I have a program which reads from a number of large files (~100s files, 120MB each) generated by another MPI
program, which can take some time. Each file contains the variables in their corresponding subdomain. I want to read in the variables from those files and store them into a specific slice of a 4 dimensional array.

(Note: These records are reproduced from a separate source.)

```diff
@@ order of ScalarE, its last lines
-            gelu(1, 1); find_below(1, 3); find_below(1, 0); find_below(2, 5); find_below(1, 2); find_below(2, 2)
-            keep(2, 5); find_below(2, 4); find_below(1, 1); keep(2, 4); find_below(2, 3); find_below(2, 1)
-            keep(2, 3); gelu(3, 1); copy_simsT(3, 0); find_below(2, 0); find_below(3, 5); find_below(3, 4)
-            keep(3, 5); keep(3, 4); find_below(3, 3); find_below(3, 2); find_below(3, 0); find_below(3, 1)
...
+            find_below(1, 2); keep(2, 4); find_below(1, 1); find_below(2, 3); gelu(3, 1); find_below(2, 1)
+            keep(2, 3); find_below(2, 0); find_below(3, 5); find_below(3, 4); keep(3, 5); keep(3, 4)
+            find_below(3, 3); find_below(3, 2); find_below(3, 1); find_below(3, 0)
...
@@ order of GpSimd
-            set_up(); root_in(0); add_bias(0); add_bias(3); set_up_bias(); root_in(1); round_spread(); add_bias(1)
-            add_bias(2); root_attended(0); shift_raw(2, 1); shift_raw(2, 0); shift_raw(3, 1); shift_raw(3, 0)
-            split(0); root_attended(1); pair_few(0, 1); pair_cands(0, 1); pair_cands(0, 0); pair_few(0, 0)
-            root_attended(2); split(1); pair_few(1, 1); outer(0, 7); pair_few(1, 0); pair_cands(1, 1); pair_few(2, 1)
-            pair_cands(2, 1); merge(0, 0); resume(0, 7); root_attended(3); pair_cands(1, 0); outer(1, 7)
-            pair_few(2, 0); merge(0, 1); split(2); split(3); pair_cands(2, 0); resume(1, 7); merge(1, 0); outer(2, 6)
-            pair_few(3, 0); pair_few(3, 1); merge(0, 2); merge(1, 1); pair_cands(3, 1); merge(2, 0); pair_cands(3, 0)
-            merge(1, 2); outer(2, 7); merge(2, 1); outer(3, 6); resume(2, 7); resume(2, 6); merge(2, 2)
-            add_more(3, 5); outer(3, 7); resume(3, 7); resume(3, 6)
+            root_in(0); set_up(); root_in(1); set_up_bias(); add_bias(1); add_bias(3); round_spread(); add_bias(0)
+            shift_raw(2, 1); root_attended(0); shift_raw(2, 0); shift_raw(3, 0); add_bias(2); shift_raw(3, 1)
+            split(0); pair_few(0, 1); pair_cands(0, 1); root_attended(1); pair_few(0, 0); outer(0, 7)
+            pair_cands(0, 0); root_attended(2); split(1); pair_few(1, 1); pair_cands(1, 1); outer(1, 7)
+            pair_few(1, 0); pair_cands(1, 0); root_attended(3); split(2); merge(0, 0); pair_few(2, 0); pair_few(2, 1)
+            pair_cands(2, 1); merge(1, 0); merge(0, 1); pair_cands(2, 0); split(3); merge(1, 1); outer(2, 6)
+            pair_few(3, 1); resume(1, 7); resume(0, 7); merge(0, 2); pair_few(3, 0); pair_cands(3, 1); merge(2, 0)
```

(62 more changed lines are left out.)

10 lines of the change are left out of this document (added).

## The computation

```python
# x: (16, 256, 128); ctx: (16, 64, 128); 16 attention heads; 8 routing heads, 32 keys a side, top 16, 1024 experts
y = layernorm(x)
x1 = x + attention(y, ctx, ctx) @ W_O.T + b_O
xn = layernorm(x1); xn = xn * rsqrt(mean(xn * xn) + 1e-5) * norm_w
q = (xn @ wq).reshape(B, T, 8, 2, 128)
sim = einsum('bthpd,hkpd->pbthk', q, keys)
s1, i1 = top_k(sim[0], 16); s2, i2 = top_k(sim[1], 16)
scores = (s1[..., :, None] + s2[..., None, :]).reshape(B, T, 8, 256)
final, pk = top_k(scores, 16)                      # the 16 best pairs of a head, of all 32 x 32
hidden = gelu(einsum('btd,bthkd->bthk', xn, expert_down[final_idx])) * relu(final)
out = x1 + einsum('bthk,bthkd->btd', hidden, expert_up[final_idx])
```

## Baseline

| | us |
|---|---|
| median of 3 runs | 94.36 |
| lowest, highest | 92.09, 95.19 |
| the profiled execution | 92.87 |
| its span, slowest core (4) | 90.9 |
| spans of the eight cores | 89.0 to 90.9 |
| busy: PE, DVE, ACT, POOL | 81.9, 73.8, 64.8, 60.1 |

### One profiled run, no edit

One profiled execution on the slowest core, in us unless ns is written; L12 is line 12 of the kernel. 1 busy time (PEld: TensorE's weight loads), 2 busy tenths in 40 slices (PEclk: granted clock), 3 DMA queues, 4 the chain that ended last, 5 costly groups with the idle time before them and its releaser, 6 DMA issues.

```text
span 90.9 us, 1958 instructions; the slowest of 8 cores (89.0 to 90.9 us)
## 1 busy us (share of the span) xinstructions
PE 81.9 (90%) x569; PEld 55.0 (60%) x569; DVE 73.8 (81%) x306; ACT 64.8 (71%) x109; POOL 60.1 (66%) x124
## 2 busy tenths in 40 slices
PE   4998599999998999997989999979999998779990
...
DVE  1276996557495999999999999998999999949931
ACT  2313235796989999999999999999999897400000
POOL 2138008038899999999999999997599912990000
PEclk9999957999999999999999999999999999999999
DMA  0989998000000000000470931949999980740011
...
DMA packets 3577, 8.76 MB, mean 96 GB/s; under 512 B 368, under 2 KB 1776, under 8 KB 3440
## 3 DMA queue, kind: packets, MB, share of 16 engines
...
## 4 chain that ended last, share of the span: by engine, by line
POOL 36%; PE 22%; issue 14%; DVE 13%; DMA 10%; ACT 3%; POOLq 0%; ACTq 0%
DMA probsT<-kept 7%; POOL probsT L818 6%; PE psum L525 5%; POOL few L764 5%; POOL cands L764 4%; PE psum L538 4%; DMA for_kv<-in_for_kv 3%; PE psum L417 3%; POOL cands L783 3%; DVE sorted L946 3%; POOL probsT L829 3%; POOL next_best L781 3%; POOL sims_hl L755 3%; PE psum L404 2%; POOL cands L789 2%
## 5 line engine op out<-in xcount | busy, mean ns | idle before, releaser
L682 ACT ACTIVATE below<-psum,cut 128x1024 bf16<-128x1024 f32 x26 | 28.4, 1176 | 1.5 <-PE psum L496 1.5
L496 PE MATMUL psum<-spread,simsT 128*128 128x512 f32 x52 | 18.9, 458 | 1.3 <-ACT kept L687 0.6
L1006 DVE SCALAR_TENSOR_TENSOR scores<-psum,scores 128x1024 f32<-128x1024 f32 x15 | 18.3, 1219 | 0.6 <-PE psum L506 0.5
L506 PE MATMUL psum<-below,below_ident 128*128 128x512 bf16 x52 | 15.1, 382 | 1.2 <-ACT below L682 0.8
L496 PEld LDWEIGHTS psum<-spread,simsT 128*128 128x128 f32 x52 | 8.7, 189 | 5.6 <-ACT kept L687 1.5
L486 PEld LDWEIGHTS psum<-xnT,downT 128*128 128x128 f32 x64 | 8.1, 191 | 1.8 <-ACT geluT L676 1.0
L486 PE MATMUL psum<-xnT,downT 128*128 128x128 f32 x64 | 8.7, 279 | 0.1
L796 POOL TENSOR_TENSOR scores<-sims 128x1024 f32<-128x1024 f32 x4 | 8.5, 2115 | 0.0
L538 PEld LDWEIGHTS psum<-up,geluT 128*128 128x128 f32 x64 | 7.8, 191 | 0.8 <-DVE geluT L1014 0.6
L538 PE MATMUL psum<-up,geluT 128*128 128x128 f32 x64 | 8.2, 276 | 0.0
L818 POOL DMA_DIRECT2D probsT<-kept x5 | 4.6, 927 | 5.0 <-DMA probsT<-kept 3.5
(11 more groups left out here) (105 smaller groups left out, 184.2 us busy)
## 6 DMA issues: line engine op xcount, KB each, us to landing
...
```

Since it takes some considerable amount of time, I would like to parallelize this piece of code with openmp
:
6 SUBROUTINE read_old_restart
7 INTEGER :: ii
8 INTEGER :: thread_ID
9 INTEGER :: OMP_GET_THREAD_NUM
10 CHARACTER(LEN=21) :: file_name
11
12 !$OMP PARALLEL DO PRIVATE(ii,file_name)
13 DO ii=0,Nproc_old-1
14 IF(ii < 10) THEN
15 WRITE(file_name,401) "input/Restart_00", ii, ".out"
16 ELSE IF(ii < 100) THEN
17 WRITE(file_name,402) "input/Restart_0" , ii, ".out"
18 ELSE
19 WRITE(file_name,403) "input/Restart_" , ii, ".out"
20 END IF
21 PRINT*, "Thread = ", OMP_GET_THREAD_NUM(), "Reading ", file_name
22 401 format(a16,I1,a4)
23 402 format(a15,I2,a4)
24 403 format(a14,I3,a4)
25 OPEN (unit=321, file=TRIM(file_name), status="old", form="unFORMATted")
26 READ(321) t , &
27 old_u (:,:,:,ii), &
28 old_v (:,:,:,ii), &
29 old_w (:,:,:,ii), &
30 old_p (:,:,:,ii), &
31 old_uc (:,:,:,ii), &
32 old_vc (:,:,:,ii), &
33 old_wc (:,:,:,ii), &
34 old_un2 (:,:,:,ii), &
35 old_vn2 (:,:,:,ii), &
36 old_wn2 (:,:,:,ii), &
37 old_un1 (:,:,:,ii), &
38 old_vn1 (:,:,:,ii), &
39 old_wn1 (:,:,:,ii), &
40 old_p1 (:,:,:,ii), &
41 old_viscu (:,:,:,ii), &
42 old_viscv (:,:,:,ii), &
43 old_viscw (:,:,:,ii), &
44 old_convu (:,:,:,ii), &
45 old_convv (:,:,:,ii), &
46 old_convw (:,:,:,ii), &
47 statindex , &
48 old_umn (:,:,:,ii), &
49 old_uumn (:,:,:,ii), &
50 old_urms (:,:,:,ii), &
51 old_mass_frac (:,:,:,:,:,ii), &
52 old_enthT (:,:,:,:,ii)
53 CLOSE (321)
54 END DO
55 !$OMP END PARALLEL DO
56 END SUBROUTINE read_old_restart
The code compiles and runs fine for the first loop of each thread. Here is the output:
Thread = 3 Reading input/Restart_030.out
Thread = 7 Reading input/Restart_067.out
Thread = 2 Reading input/Restart_020.out
Thread = 6 Reading input/Restart_058.out
Thread = 9 Reading input/Restart_085.out
Thread = 8 Reading input/Restart_076.out
Thread = 5 Reading input/Restart_049.out
Thread = 4 Reading input/Restart_040.out
Thread = 11 Reading input/Restart_103.out
Thread = 0 Reading input/Restart_000.out
Thread = 1 Reading input/Restart_010.out
Thread = 10 Reading input/Restart_094.out
The code appears to be running and gets stuck on the above output. When running top, I cannot any CPU usage. Any idea why is it not working as expected?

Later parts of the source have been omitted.